- **WORK INSTRUCTION**
Give the total number of lines in the data below that include "channels", and nothing else.

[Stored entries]
◇ ◇ ◇ ◇ ◇ ◇ ◇

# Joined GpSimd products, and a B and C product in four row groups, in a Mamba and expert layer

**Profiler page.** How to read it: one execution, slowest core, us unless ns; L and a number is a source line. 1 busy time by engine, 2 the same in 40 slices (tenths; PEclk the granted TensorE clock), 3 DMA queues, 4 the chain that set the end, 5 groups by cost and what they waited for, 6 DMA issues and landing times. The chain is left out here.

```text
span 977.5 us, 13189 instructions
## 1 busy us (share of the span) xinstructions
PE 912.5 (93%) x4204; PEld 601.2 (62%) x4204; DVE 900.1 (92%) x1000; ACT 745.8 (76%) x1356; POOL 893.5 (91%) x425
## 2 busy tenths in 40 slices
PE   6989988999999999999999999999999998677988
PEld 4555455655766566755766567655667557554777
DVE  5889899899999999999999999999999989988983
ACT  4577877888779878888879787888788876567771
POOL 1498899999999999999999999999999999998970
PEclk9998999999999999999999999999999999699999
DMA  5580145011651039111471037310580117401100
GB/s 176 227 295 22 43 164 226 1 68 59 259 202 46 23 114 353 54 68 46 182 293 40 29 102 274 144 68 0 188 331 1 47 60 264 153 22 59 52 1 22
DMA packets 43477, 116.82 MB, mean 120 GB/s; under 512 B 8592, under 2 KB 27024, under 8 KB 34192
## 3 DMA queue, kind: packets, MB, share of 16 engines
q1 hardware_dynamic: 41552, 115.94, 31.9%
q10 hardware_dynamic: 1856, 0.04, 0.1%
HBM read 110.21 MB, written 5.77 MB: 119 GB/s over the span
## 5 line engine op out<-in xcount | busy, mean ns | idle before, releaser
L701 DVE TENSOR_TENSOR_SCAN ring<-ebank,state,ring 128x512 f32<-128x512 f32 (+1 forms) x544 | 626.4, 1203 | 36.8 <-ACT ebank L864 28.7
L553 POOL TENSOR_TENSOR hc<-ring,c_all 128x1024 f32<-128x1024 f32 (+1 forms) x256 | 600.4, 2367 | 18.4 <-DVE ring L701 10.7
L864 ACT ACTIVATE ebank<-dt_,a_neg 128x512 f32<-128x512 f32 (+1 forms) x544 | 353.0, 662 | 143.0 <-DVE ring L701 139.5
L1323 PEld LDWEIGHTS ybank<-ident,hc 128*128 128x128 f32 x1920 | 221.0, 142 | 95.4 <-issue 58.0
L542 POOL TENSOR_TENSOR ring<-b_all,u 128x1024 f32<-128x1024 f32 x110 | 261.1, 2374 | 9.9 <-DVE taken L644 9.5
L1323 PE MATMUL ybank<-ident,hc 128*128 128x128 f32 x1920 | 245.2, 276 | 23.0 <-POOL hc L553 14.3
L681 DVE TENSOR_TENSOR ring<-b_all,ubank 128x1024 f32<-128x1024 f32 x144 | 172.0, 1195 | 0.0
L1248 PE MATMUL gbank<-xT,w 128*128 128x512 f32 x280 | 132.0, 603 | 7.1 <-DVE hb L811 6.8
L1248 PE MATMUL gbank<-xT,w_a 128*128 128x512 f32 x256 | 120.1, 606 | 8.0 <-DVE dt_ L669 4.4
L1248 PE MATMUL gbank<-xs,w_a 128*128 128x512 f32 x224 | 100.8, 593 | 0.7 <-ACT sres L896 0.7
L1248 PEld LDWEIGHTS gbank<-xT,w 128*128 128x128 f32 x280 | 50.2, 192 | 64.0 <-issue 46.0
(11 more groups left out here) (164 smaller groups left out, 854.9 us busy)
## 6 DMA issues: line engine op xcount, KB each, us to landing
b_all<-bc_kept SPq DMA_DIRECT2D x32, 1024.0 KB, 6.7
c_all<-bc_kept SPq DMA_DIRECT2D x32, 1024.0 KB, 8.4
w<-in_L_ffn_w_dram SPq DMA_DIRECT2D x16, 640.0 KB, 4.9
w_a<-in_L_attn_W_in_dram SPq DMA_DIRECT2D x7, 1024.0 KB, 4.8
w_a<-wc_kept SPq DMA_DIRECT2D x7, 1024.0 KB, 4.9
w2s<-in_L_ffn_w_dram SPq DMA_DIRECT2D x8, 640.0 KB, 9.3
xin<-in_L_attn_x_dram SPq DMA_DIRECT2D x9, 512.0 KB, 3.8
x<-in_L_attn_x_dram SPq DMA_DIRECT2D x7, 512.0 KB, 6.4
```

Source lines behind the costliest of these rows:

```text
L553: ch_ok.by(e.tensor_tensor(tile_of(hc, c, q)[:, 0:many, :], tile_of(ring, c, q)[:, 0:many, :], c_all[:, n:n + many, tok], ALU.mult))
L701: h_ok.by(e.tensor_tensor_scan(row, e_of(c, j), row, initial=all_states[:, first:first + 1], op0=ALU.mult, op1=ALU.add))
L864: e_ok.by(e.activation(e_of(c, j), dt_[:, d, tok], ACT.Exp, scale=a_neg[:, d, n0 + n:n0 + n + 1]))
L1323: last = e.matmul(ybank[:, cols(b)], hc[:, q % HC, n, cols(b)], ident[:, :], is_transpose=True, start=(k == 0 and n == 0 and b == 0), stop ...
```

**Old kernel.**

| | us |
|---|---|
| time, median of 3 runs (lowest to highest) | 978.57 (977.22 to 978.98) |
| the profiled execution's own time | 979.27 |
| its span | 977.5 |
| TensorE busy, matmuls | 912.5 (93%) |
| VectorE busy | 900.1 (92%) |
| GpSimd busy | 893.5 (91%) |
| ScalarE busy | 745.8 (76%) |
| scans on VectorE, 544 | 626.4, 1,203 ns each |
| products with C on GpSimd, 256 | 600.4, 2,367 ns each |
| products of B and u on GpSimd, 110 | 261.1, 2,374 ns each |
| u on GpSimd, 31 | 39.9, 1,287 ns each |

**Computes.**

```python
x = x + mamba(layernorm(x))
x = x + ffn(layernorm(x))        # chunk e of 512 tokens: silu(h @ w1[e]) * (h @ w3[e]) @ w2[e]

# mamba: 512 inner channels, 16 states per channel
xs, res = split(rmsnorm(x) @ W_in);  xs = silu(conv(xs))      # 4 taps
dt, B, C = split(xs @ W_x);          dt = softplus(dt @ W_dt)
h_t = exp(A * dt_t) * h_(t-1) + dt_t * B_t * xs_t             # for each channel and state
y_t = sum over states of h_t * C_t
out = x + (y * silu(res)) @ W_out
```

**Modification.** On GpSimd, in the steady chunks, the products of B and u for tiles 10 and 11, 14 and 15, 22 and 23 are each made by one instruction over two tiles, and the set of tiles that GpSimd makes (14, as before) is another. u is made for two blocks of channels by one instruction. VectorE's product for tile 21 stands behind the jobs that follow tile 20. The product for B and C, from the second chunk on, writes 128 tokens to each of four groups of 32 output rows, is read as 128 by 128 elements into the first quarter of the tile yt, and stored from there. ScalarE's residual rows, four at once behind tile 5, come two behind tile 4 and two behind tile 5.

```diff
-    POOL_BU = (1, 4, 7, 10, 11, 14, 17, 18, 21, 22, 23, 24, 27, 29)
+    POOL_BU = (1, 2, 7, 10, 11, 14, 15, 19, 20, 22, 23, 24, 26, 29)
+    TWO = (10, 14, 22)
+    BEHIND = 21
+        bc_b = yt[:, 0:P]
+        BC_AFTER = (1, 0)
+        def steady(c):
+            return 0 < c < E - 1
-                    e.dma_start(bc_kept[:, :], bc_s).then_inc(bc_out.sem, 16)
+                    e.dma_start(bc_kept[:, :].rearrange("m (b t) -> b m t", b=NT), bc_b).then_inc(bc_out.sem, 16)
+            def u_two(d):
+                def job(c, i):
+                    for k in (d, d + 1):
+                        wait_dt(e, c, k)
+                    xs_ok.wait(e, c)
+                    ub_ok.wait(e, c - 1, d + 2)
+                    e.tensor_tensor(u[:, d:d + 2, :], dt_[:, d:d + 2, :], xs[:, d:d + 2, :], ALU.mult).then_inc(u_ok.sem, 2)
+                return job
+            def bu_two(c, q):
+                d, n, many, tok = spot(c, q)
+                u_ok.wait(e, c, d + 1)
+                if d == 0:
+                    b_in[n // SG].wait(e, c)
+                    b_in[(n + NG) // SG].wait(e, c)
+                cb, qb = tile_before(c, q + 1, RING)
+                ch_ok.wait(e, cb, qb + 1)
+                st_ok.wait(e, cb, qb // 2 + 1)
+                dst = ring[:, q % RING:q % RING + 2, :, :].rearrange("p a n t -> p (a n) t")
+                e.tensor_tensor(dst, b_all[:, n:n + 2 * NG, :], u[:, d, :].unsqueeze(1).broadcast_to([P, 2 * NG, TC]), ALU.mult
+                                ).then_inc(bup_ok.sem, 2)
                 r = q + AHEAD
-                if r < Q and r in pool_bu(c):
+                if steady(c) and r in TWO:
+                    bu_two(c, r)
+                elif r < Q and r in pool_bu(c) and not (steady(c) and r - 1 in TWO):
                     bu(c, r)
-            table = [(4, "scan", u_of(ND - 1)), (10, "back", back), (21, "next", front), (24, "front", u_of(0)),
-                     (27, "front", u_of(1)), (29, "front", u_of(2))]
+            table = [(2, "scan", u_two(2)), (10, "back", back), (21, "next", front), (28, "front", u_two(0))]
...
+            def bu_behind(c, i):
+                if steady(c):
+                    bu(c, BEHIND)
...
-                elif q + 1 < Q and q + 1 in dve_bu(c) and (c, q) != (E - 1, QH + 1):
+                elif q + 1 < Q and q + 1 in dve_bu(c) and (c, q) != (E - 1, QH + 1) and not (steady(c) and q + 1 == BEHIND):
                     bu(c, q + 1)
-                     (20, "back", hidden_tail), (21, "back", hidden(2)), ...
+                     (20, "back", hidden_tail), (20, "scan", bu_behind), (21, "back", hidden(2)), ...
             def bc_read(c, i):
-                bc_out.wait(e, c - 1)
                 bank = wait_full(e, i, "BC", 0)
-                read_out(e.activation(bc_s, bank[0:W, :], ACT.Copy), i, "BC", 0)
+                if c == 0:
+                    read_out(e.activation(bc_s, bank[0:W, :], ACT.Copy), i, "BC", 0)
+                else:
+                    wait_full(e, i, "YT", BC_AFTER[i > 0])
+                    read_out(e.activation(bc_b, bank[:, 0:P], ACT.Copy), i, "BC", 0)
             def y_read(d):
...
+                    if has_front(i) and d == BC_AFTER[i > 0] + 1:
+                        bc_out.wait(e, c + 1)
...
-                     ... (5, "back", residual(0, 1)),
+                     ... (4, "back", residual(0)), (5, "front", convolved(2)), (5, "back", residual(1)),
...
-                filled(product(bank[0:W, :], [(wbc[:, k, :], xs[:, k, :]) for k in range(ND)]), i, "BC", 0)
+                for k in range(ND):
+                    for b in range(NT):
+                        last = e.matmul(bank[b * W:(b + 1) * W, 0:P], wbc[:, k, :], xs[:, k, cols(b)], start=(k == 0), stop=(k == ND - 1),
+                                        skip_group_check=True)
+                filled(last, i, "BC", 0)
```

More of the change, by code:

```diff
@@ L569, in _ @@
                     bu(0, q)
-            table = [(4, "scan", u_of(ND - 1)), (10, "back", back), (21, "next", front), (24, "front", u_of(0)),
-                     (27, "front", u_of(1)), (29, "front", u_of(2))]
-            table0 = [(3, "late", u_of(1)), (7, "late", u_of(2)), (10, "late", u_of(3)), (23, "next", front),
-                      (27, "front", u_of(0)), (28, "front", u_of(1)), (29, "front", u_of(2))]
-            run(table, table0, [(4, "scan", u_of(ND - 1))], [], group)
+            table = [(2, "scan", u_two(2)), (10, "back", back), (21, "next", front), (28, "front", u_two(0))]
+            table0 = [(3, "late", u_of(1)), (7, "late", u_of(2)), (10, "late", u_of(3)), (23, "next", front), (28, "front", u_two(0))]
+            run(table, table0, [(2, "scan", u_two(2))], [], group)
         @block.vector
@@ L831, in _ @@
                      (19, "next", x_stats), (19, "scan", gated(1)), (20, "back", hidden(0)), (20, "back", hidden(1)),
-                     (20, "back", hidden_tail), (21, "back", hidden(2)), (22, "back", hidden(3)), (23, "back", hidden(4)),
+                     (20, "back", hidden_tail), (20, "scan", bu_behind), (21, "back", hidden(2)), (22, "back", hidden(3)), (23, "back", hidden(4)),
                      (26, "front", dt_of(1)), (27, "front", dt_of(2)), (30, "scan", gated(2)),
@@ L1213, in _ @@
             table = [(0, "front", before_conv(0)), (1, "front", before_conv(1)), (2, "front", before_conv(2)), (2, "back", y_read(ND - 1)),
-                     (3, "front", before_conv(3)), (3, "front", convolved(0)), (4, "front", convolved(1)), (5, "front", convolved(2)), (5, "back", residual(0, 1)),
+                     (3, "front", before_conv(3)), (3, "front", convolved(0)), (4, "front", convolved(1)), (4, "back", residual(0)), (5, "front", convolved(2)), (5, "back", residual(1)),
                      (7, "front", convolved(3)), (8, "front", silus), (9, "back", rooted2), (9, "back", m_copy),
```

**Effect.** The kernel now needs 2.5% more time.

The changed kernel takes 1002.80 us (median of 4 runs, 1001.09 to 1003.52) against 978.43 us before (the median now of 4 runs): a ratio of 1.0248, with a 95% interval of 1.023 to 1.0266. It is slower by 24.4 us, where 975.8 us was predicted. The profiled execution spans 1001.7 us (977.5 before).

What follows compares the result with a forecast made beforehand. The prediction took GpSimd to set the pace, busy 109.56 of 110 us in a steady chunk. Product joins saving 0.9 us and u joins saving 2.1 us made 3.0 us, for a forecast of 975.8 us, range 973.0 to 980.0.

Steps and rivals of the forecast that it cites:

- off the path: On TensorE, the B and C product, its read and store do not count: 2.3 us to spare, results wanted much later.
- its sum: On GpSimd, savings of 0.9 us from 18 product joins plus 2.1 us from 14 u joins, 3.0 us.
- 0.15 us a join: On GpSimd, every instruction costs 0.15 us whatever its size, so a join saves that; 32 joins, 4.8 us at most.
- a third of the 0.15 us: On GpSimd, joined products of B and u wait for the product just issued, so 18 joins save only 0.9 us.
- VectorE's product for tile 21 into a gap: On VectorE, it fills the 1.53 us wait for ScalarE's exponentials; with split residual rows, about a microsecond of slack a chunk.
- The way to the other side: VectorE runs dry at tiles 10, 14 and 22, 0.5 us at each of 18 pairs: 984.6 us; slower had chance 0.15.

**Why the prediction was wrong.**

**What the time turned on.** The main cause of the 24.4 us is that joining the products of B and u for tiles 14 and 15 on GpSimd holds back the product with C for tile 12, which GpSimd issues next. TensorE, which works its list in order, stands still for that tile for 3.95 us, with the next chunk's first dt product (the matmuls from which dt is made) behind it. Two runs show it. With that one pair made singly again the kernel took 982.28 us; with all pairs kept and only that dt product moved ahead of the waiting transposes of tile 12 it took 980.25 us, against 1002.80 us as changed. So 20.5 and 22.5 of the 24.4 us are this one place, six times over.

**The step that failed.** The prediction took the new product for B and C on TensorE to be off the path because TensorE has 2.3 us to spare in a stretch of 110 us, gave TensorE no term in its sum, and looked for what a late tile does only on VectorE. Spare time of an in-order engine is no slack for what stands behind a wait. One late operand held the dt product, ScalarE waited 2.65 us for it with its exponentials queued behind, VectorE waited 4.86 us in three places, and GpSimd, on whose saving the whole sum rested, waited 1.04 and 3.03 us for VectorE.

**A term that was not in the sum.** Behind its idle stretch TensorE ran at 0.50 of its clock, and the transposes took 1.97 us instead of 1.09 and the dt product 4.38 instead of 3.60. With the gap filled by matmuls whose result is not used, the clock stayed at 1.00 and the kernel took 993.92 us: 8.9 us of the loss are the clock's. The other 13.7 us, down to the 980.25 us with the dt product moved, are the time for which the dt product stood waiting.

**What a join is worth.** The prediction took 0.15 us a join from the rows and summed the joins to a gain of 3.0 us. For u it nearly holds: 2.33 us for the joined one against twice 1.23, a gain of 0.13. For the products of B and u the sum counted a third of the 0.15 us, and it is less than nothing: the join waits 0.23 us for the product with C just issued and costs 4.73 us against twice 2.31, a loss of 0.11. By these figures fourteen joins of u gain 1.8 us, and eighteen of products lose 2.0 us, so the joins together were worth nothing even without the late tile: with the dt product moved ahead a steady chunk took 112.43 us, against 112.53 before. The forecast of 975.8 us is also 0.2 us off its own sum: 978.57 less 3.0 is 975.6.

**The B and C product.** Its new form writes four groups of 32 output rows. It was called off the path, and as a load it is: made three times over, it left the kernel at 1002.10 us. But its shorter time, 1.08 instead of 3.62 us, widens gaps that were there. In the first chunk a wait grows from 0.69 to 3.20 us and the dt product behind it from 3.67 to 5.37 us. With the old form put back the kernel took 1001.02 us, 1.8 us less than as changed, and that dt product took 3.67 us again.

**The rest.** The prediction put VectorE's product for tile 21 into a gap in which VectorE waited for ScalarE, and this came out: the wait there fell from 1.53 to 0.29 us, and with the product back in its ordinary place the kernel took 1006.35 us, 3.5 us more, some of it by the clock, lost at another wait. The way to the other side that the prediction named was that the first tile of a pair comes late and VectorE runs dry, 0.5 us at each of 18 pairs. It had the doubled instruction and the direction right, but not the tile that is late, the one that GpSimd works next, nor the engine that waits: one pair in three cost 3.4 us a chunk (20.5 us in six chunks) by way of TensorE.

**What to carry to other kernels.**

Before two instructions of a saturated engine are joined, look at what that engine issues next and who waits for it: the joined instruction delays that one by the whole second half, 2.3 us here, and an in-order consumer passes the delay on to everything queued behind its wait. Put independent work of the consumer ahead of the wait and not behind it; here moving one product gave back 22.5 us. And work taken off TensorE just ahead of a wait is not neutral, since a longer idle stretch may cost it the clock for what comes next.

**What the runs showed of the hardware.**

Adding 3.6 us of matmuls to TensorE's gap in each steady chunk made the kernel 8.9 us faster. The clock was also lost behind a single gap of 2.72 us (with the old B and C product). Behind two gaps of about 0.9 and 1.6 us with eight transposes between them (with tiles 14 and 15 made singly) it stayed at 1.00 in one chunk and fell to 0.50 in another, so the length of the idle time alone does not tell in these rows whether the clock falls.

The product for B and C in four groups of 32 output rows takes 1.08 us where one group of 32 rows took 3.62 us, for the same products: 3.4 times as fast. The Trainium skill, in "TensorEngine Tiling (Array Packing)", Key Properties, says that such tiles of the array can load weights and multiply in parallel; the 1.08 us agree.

◇ ◇ ◇ ◇ ◇ ◇ ◇

- **OUTPUT FOR THIS EXERCISE**
2